Dos días antes de que Fidel Castro, el Franco particular de nuestros antifranquistas profesionales, cumpliese noventa años, asistí a una charla de Jorge Edwards, uno de los primeros escritores que denunciaron su dictadura. La charla fue en Marbella (¡cultura en pleno agosto costasoleño!) y resultó refrescante. Entre otras anécdotas, Edwards contó que asistió con Pablo Neruda en París a una cena de intelectuales y que, al escuchar los primeros retazos de conversación (sobre el estructuralismo, sobre Heidegger), Neruda lo agarró y le dijo: “Estamos fritos.
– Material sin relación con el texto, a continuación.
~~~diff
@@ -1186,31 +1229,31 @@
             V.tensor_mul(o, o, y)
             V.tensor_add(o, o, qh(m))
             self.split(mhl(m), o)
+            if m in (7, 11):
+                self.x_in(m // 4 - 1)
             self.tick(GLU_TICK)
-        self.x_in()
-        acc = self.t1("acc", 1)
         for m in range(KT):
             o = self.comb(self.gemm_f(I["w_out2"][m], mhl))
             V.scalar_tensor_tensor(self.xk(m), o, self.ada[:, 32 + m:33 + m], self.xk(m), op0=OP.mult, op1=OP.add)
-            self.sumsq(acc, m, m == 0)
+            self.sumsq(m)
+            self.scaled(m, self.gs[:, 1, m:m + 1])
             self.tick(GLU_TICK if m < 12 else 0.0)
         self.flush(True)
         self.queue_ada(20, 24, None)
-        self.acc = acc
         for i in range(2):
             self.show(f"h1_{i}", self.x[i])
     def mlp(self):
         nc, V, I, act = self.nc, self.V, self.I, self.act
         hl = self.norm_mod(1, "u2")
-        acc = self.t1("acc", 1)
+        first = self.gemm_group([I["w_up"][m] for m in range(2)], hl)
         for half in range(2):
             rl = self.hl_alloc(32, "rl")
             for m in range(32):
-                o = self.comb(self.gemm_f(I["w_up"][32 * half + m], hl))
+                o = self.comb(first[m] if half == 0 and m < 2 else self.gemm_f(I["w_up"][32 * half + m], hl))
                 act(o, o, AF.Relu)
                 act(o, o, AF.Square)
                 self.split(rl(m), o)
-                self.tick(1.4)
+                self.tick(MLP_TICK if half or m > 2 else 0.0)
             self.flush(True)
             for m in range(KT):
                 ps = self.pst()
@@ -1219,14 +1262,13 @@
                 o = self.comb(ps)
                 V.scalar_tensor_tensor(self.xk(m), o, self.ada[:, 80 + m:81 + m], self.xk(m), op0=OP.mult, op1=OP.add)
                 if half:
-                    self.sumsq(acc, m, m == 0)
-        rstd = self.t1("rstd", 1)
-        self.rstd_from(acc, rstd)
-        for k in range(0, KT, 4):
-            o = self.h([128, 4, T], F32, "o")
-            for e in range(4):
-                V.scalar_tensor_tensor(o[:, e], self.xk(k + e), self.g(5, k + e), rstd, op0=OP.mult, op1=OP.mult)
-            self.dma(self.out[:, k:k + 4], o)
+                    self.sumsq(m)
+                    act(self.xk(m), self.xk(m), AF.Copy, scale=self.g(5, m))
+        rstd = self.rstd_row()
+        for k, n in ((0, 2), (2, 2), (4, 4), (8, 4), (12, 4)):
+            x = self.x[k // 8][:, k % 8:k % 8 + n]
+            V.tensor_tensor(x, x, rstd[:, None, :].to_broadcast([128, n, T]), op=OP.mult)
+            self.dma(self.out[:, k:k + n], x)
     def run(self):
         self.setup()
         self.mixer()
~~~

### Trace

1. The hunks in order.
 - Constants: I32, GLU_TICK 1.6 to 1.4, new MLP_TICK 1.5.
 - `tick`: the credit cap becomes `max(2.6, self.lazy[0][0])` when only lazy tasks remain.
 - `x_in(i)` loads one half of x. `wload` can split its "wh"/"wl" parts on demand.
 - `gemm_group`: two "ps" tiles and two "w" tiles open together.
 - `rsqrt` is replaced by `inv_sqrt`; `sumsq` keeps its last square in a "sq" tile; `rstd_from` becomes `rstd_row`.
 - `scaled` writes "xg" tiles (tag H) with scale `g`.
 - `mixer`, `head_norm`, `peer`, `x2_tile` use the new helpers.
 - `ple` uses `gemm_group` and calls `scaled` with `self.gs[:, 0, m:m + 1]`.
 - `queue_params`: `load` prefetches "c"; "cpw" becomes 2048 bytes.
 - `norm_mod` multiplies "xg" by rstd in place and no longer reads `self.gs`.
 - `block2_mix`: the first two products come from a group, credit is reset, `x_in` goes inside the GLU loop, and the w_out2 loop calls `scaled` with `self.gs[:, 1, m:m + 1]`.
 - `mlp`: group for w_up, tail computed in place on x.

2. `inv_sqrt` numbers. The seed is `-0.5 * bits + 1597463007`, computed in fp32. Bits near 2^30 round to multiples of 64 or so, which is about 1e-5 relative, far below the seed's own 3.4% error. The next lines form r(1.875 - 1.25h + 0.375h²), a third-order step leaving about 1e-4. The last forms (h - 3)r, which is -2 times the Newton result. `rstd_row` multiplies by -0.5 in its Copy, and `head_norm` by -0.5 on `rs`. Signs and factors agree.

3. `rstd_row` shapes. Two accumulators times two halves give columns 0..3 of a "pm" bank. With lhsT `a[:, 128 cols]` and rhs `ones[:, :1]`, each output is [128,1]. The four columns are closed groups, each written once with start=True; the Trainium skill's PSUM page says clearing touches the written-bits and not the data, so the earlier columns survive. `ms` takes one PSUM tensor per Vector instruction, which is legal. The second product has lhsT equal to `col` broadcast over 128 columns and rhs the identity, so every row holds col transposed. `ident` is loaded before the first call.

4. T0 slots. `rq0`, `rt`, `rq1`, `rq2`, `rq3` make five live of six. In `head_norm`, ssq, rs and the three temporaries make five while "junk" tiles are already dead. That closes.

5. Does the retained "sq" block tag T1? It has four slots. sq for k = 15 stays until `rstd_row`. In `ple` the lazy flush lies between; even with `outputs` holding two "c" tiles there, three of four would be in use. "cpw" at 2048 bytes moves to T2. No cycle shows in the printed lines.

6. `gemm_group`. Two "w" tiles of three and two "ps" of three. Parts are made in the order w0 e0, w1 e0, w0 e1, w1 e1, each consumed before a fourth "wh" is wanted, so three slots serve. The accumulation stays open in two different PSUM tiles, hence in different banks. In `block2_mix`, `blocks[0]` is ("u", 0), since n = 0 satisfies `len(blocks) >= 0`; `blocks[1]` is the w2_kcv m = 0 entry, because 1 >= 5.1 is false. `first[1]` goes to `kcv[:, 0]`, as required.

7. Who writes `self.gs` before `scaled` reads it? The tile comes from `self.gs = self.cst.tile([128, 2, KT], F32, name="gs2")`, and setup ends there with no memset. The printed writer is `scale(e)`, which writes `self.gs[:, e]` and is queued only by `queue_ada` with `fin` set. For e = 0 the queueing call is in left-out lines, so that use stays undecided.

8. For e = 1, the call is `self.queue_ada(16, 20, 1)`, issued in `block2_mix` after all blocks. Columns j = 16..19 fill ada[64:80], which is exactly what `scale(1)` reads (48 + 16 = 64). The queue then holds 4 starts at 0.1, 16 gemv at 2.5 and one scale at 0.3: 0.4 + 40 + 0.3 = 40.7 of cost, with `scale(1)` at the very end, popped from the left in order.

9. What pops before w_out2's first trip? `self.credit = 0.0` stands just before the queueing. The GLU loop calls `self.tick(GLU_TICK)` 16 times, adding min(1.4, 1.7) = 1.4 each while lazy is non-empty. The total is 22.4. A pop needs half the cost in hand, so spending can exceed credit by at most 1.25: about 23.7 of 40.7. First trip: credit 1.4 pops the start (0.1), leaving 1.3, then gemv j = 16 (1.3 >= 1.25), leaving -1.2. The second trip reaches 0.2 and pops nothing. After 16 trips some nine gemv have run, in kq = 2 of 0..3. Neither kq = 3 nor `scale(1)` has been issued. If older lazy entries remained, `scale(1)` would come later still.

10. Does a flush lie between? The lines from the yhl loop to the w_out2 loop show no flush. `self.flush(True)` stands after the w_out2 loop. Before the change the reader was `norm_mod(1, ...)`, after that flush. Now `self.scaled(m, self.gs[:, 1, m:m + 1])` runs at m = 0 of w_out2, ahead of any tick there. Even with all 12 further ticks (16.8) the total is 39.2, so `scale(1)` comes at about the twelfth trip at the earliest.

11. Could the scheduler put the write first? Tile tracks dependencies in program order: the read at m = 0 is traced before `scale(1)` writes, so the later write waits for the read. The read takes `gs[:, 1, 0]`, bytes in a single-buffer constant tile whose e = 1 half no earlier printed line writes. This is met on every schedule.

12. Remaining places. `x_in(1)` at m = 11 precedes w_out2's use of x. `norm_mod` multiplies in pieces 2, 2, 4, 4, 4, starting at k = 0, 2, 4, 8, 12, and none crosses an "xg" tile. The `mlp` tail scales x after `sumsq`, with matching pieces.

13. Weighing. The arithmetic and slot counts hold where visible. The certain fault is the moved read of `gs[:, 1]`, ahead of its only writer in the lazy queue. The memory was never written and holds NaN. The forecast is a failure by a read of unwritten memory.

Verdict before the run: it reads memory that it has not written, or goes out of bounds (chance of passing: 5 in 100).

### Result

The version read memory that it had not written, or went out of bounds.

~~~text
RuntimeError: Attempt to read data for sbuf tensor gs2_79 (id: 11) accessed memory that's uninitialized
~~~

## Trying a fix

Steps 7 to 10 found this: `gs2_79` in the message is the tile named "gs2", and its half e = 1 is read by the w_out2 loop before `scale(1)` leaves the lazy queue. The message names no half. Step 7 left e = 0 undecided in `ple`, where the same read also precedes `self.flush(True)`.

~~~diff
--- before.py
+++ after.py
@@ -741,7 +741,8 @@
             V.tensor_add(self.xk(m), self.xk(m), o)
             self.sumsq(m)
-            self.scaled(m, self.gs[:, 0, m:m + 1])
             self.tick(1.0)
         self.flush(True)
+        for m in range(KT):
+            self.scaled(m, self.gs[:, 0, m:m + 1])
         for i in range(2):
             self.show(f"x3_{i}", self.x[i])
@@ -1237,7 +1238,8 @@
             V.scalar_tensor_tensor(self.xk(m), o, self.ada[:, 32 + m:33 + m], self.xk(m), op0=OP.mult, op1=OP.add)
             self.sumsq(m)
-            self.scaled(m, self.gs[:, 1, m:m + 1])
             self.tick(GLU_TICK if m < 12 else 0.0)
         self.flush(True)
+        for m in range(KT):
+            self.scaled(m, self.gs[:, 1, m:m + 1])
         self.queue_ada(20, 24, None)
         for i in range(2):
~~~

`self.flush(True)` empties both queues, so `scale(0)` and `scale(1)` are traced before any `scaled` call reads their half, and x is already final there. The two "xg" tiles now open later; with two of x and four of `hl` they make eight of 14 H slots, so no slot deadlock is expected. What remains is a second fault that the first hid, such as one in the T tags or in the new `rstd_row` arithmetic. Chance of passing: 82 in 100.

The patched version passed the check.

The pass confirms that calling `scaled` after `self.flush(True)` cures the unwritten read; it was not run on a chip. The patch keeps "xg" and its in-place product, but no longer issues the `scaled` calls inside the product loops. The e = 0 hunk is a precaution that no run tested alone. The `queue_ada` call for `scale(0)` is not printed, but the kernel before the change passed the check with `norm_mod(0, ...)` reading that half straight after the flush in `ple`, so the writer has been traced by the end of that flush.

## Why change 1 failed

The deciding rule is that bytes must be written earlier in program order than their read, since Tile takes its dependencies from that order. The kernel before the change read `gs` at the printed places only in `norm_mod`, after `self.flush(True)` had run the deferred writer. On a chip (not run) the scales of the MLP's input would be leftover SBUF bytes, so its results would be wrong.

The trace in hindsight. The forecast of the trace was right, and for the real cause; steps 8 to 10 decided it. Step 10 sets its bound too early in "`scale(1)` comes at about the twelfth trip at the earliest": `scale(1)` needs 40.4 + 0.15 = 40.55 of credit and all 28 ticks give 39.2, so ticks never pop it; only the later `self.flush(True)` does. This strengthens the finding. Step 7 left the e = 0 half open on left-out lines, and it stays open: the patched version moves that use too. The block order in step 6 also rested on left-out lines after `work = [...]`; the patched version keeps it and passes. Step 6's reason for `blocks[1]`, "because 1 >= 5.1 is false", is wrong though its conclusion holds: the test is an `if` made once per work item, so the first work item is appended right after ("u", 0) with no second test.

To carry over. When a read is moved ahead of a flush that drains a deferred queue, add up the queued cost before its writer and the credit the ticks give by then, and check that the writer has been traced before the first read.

Esta noche vamos a tener que ser inteligentes”.
Pero lo más relevante fue lo que relató de los meses que pasó en Cuba en 1971, como encargado de negocios de la embajada chilena. Nada más llegar, el dictador le endosó, de madrugada, un sermón propagandístico de tres horas. Sermón que al día siguiente le desmintieron aparte los escritores cubanos. Le hablaron, entre otras cosas, de las UMAP (Unidades Militares de Ayuda a la Producción), unos campos de concentración en la práctica a los que iban aquellos a quienes el régimen consideraba “lacras sociales”: los homosexuales, los alcohólicos, los santeros... Edwards, contra lo que se estilaba, optó por denunciarlo y escribió Persona non grata, que es lo que le había declarado el régimen castrista y, tras el libro, la izquierda de entonces.
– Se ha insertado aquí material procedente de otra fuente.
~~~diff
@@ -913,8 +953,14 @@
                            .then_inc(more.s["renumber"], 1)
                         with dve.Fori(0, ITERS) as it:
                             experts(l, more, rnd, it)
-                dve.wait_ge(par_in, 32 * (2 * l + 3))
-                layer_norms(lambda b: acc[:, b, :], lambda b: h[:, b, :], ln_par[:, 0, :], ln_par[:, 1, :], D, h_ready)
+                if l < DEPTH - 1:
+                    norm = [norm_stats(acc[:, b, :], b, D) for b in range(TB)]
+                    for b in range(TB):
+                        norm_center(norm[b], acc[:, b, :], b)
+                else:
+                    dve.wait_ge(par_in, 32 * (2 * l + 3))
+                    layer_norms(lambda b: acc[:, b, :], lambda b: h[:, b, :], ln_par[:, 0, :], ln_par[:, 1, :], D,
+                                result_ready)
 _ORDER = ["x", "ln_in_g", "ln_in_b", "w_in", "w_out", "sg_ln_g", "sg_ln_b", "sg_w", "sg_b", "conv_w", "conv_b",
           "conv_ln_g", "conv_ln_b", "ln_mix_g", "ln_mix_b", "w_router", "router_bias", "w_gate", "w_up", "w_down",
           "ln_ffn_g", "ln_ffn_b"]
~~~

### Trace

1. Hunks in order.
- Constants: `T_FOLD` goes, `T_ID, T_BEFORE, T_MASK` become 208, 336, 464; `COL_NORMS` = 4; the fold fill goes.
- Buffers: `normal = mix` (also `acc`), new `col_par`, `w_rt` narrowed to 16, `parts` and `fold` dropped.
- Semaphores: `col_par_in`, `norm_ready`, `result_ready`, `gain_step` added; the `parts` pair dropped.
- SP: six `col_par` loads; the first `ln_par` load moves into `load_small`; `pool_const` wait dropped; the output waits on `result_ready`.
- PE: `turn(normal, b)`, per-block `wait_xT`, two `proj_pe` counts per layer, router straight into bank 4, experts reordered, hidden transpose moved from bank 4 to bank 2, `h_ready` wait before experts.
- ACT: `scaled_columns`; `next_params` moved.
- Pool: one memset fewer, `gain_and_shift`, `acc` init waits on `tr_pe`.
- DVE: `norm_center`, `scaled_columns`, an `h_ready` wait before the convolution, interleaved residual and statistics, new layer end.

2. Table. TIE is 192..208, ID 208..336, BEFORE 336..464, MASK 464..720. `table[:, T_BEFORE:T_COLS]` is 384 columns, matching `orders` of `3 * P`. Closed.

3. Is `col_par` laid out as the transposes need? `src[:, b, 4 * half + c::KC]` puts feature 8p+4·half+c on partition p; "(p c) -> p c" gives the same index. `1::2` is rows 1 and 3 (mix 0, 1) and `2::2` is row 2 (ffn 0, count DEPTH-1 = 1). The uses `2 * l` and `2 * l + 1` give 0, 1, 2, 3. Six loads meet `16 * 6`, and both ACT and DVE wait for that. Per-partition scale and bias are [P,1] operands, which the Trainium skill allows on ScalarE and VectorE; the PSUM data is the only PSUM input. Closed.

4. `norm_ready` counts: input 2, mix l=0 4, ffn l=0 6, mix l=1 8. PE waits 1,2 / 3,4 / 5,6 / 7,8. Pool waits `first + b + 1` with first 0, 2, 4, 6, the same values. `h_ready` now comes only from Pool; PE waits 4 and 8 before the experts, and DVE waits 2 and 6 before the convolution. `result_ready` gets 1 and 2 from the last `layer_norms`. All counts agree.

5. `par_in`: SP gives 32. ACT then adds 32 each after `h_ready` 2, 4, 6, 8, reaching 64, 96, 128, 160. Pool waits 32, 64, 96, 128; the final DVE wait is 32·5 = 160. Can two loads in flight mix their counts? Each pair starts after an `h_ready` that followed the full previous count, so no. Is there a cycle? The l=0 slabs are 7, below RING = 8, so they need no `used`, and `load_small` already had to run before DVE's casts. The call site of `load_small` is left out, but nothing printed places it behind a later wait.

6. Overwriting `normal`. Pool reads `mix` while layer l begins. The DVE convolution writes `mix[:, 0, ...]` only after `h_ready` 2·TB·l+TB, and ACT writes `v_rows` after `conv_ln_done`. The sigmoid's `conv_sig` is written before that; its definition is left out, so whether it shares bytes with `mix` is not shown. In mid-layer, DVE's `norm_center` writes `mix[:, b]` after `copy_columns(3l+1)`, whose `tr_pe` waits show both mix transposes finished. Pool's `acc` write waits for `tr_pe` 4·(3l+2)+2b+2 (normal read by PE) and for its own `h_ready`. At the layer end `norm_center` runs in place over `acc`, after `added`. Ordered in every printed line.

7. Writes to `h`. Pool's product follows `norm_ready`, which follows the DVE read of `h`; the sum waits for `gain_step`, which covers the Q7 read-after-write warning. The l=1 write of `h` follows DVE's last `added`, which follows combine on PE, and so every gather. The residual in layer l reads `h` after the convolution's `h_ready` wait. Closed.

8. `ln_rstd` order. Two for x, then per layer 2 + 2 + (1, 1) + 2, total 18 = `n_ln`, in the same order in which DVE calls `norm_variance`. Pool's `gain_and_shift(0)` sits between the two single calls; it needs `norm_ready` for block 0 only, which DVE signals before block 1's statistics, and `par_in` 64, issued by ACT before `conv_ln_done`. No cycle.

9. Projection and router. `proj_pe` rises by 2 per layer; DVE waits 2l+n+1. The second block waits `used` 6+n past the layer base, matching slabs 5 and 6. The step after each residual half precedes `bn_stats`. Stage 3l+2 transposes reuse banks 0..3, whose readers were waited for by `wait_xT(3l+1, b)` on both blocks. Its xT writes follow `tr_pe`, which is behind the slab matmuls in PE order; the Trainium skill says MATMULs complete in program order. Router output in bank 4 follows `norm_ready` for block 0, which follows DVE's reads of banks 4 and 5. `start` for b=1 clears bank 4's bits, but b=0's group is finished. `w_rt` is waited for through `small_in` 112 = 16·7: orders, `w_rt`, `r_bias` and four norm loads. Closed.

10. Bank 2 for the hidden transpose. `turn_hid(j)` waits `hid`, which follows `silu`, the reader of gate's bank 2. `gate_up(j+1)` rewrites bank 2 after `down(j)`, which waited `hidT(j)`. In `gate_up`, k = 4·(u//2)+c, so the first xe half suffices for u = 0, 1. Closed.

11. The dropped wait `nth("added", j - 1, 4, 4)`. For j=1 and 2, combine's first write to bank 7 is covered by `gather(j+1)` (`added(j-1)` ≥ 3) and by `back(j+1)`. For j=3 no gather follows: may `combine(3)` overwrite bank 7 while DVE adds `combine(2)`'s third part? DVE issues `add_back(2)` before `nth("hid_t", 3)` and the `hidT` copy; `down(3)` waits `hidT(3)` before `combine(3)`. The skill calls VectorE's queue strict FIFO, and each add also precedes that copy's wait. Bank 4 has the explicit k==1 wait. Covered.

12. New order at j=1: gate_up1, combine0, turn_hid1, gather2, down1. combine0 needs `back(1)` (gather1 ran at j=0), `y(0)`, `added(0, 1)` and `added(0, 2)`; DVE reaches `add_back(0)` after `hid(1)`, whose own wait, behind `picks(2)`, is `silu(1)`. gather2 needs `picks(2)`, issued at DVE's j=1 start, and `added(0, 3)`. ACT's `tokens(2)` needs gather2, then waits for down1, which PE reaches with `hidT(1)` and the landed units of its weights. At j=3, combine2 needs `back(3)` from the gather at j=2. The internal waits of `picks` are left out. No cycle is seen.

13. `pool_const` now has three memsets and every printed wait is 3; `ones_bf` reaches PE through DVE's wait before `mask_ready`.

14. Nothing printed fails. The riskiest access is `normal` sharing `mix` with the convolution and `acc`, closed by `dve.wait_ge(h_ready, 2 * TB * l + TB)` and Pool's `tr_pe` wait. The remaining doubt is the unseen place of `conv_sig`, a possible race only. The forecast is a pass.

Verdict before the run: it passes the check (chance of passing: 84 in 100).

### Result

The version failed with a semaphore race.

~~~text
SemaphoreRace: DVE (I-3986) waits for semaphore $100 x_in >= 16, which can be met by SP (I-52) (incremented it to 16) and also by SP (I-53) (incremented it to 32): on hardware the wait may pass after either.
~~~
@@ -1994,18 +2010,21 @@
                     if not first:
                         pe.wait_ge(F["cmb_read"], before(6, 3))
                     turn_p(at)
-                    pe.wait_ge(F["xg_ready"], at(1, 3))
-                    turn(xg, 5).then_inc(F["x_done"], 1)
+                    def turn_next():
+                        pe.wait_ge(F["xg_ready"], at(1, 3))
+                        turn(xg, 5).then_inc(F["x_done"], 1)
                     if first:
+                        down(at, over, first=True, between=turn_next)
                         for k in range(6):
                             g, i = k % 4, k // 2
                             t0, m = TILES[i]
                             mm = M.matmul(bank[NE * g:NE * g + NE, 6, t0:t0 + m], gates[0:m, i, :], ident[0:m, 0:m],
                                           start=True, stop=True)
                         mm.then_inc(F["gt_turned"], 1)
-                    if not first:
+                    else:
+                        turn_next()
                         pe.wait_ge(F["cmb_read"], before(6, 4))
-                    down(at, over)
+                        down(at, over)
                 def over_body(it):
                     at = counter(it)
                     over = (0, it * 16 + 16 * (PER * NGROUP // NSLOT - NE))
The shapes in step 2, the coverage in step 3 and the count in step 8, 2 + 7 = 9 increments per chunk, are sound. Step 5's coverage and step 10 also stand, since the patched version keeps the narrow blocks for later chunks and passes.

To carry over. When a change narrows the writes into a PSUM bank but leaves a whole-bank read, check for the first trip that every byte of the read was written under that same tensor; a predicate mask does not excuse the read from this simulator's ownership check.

Esto se sabe de sobra, o se sabía hasta hace nada: porque últimamente, con el surgimiento de la autodenominada “nueva izquierda”, parece que vamos para atrás. Una definición de “nueva izquierda” podría ser, de hecho: “aquella que ha recuperado los peores tics de la vieja izquierda”. Entre ellos, el aplauso a un dictador como Castro, al que ahora se han apresurado a felicitar por su cumple. Un cumple que es inevitablemente sórdido: cada año más es un año más que lleva como dictador; contando estos últimos de chándal en el banquillo. En total, cincuenta y siete: casi un franquismo y medio.
Lo irritante es que lo celebran los mismos que están todo el día cuestionando nuestra democracia, no tanto por sus muchas faltas reales como por sus –según ellos– faltas ideológicas. Estas se resumen siempre en una: es heredera de Franco. O sea, acusan a una democracia de no ser una democracia al tiempo que defienden una dictadura.
Su insistente recurso a tachar de franquistas a quienes son demócratas queda al desnudo en estos casos: es una mera estratagema no en favor de la democracia, sino en favor de su ideología, no precisamente democrática. Al final, como buenos antidemócratas que son, les gusta un dictador más que a un tonto un palote: siempre que sea el dictador adecuado.